RICHMOND — A coalition of community and environmental groups is taking the state to court over its agencies’ approval of the cleanup plan for a mixed-used project with 4,000 homes atop a contaminated waterfront site in Richmond.
The lawsuit filed in Contra Costa County Superior Court argues that the state’s Department of Toxic Substances Control and the California Environmental Protection Agency violated California law by approving a purchase agreement for the developer without an adequate environmental review.
Developer Shopoff Realty Investments has plans to build 2,000 to 4,000 housing units and up to 50,000 square feet of retail space on the 86-acre site east of Marina Bay and west of Interstate 580 on the southeastern Richmond shoreline. The site was once owned by the Zeneca (now AstraZeneca) pharmaceutical company.
The proposed development and the cleanup plans for the site have long been a source of controversy. The site was a dumping ground for toxic materials for decades as a home to the Stauffer Chemical Company and then AstraZeneca.
The state Department of Toxic Substances Control approved a cleanup method for the site that includes removing some contaminated soil, treating the groundwater and poyring concrete over the contaminated areas. The Richmond City Council voted last year to support that method after approving a more thorough soil removal process in 2018.
A spokeswoman for the Department of Toxic Substances issued a statement noting that the department “robustly engaged with the communities surrounding this site during our decision making process with the goal of protecting public health and the environment while minimizing adverse impacts on public health and safety compared to other alternatives.”
In a statement about its decision to approve the method in 2019, the Department of Toxic Substances Control said the more complete soil excavation method would take 10 years and require about 64,370 truck trips to get rid of the material, creating “harmful impacts to the community, including air pollution, dangerous traffic and increased dust.”
The alternative capping method requires about two years and 1,050 truck trips.

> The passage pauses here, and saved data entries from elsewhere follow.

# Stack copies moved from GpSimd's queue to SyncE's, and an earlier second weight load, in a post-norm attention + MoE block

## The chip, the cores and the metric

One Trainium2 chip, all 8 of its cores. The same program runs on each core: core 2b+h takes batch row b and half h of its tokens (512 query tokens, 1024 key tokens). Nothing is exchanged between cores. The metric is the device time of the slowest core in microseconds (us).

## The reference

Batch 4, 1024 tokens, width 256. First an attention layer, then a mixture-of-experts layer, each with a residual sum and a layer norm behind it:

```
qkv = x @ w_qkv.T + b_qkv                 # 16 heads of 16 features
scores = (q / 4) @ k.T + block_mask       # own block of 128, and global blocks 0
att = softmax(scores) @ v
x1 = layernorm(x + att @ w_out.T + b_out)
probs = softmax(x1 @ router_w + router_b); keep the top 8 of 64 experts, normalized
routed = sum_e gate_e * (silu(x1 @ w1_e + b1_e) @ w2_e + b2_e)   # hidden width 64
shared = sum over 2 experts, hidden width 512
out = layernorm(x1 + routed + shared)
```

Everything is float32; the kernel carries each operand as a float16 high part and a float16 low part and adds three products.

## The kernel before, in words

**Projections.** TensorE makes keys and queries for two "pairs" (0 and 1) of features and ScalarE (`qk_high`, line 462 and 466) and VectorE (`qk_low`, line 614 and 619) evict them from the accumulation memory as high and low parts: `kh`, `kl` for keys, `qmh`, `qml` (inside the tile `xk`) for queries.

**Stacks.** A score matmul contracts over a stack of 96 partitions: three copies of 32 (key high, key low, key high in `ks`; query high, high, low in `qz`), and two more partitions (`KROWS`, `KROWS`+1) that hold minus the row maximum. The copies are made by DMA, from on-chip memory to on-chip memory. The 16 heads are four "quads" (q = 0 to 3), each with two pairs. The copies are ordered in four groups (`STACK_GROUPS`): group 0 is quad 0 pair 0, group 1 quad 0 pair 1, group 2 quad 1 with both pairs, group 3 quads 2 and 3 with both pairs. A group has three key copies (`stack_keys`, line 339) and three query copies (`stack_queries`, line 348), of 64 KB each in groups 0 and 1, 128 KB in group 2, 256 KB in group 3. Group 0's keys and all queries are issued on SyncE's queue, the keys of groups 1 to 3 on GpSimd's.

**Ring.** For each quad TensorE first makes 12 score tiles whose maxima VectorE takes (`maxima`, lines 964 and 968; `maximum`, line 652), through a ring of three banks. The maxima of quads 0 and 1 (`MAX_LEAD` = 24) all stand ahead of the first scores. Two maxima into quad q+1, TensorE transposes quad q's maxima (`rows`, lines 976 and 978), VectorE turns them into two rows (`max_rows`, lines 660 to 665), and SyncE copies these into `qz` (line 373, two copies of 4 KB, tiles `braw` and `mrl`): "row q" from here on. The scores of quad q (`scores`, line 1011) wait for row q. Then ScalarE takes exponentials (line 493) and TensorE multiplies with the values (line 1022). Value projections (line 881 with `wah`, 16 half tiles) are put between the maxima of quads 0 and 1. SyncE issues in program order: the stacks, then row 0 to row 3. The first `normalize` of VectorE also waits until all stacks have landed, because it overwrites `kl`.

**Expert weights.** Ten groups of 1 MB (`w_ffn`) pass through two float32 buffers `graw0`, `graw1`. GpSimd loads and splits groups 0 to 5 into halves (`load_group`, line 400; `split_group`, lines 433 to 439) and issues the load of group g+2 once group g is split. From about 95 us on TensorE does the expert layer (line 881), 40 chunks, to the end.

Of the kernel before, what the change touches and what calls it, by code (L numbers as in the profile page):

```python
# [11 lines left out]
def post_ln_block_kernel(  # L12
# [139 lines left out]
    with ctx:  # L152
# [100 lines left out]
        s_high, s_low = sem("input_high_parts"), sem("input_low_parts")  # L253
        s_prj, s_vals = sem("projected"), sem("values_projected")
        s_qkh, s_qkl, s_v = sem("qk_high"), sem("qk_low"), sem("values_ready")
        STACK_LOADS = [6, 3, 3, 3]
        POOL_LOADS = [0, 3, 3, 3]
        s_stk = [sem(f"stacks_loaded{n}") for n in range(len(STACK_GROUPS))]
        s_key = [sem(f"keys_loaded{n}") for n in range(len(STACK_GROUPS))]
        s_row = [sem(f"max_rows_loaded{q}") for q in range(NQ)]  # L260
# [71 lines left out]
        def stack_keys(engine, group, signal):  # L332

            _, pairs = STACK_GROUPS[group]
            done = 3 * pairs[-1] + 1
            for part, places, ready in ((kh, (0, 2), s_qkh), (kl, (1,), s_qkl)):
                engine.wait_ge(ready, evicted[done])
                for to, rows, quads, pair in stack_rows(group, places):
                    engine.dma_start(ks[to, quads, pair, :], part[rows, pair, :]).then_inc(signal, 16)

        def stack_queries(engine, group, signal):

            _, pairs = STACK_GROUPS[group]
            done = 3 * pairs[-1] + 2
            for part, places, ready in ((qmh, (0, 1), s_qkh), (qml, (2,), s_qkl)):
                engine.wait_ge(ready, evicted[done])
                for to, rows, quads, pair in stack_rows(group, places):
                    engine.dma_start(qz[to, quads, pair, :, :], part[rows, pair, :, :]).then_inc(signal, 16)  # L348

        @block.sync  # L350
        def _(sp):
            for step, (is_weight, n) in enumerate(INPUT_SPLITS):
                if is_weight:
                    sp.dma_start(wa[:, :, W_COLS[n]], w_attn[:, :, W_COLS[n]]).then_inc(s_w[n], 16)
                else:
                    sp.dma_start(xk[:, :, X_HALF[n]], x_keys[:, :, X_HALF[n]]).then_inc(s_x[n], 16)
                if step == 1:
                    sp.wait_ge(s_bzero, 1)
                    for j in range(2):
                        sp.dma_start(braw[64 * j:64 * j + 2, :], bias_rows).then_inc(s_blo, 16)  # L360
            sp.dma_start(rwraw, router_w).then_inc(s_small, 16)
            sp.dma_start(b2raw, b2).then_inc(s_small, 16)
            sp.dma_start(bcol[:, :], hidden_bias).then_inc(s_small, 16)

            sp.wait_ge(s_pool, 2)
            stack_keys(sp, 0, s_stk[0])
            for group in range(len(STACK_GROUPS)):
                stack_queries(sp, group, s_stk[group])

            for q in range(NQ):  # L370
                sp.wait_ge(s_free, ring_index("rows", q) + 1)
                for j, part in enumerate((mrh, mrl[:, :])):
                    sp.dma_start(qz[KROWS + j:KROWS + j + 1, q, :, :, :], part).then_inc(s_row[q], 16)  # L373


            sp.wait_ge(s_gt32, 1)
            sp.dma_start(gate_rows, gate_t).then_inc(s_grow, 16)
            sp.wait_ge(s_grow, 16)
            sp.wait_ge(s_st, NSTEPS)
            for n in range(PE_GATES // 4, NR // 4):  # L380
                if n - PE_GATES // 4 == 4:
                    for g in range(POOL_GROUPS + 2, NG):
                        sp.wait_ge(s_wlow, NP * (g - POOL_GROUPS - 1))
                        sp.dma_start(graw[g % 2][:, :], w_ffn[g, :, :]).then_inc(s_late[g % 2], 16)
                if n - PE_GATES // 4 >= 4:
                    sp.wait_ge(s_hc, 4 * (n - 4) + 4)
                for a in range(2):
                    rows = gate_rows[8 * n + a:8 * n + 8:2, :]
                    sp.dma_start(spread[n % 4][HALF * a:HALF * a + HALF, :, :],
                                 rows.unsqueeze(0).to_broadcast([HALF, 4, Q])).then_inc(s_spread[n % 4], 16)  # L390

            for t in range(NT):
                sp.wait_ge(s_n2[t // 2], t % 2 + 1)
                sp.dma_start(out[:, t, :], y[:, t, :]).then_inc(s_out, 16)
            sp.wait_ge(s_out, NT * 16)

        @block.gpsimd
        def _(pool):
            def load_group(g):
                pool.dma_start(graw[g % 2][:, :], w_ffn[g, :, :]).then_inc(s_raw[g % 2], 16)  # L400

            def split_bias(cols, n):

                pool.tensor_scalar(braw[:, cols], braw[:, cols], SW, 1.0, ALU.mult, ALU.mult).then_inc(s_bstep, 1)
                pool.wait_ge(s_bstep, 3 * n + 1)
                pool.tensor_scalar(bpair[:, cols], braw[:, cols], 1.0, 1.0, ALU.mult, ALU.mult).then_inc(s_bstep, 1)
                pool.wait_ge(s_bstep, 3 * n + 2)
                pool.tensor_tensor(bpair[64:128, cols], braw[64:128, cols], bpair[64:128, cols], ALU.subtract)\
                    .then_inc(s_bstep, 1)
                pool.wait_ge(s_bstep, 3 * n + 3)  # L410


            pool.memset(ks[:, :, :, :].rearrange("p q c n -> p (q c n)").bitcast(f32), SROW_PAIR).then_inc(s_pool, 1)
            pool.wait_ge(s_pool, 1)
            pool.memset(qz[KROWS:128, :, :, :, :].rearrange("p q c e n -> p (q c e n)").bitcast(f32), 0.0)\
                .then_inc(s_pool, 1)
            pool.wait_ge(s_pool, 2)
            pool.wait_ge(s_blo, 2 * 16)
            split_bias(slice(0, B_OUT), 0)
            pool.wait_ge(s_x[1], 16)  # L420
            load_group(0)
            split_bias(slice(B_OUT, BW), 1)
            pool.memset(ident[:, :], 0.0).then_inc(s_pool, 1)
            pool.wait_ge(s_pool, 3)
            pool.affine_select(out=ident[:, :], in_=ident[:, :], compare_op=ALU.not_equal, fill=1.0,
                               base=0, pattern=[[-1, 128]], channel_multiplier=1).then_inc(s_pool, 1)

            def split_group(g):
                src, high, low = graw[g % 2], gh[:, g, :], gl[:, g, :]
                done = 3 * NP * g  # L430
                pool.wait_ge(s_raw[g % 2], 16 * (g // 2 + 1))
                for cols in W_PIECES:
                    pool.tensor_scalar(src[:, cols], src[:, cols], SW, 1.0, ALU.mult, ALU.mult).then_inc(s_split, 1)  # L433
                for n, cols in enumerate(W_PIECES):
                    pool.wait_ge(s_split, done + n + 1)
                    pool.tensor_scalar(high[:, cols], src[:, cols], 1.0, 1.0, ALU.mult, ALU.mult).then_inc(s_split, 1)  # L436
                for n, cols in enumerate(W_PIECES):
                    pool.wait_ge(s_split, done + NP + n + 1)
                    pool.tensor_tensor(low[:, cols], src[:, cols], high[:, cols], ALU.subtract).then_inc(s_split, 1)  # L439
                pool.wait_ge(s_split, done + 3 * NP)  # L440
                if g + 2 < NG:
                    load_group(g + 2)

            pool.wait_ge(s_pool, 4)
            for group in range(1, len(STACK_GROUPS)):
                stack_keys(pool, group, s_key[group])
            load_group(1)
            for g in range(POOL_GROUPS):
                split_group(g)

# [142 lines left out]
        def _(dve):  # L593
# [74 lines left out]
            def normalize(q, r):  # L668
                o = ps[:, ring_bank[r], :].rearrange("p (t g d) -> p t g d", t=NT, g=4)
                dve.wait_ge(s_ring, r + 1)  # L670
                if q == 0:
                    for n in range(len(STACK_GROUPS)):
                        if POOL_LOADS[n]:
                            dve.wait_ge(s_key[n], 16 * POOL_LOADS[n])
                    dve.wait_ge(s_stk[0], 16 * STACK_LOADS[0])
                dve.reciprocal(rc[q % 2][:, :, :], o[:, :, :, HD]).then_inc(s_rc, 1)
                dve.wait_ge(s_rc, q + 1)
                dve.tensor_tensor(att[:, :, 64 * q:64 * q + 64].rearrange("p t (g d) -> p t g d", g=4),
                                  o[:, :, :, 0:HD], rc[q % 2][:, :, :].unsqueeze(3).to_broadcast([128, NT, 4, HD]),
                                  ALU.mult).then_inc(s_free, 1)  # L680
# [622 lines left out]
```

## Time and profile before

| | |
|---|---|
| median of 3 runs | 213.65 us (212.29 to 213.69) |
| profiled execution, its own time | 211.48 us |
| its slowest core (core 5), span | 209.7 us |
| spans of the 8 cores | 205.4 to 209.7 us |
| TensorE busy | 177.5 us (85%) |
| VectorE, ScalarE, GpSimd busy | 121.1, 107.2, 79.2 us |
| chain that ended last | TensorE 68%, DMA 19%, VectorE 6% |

But critics — including those who filed the lawsuit — say the current plan won’t go far enough.
“The site is open on the sides and bottom,” said Faris Jessa of Richmond Shoreline Alliance in an email statement. “So a concrete cap won’t prevent the toxics from moving inland with sea-level rise. We don’t want a carcinogenic toxic soup coming up under our homes.”
The groups argue that the cleanup plan approved by Department of Toxic Substances Control in 2019 is insufficient in light of new California guidance about sea-level rise and that the department has ignored a recent state protocol on the risks of volatile organic compounds.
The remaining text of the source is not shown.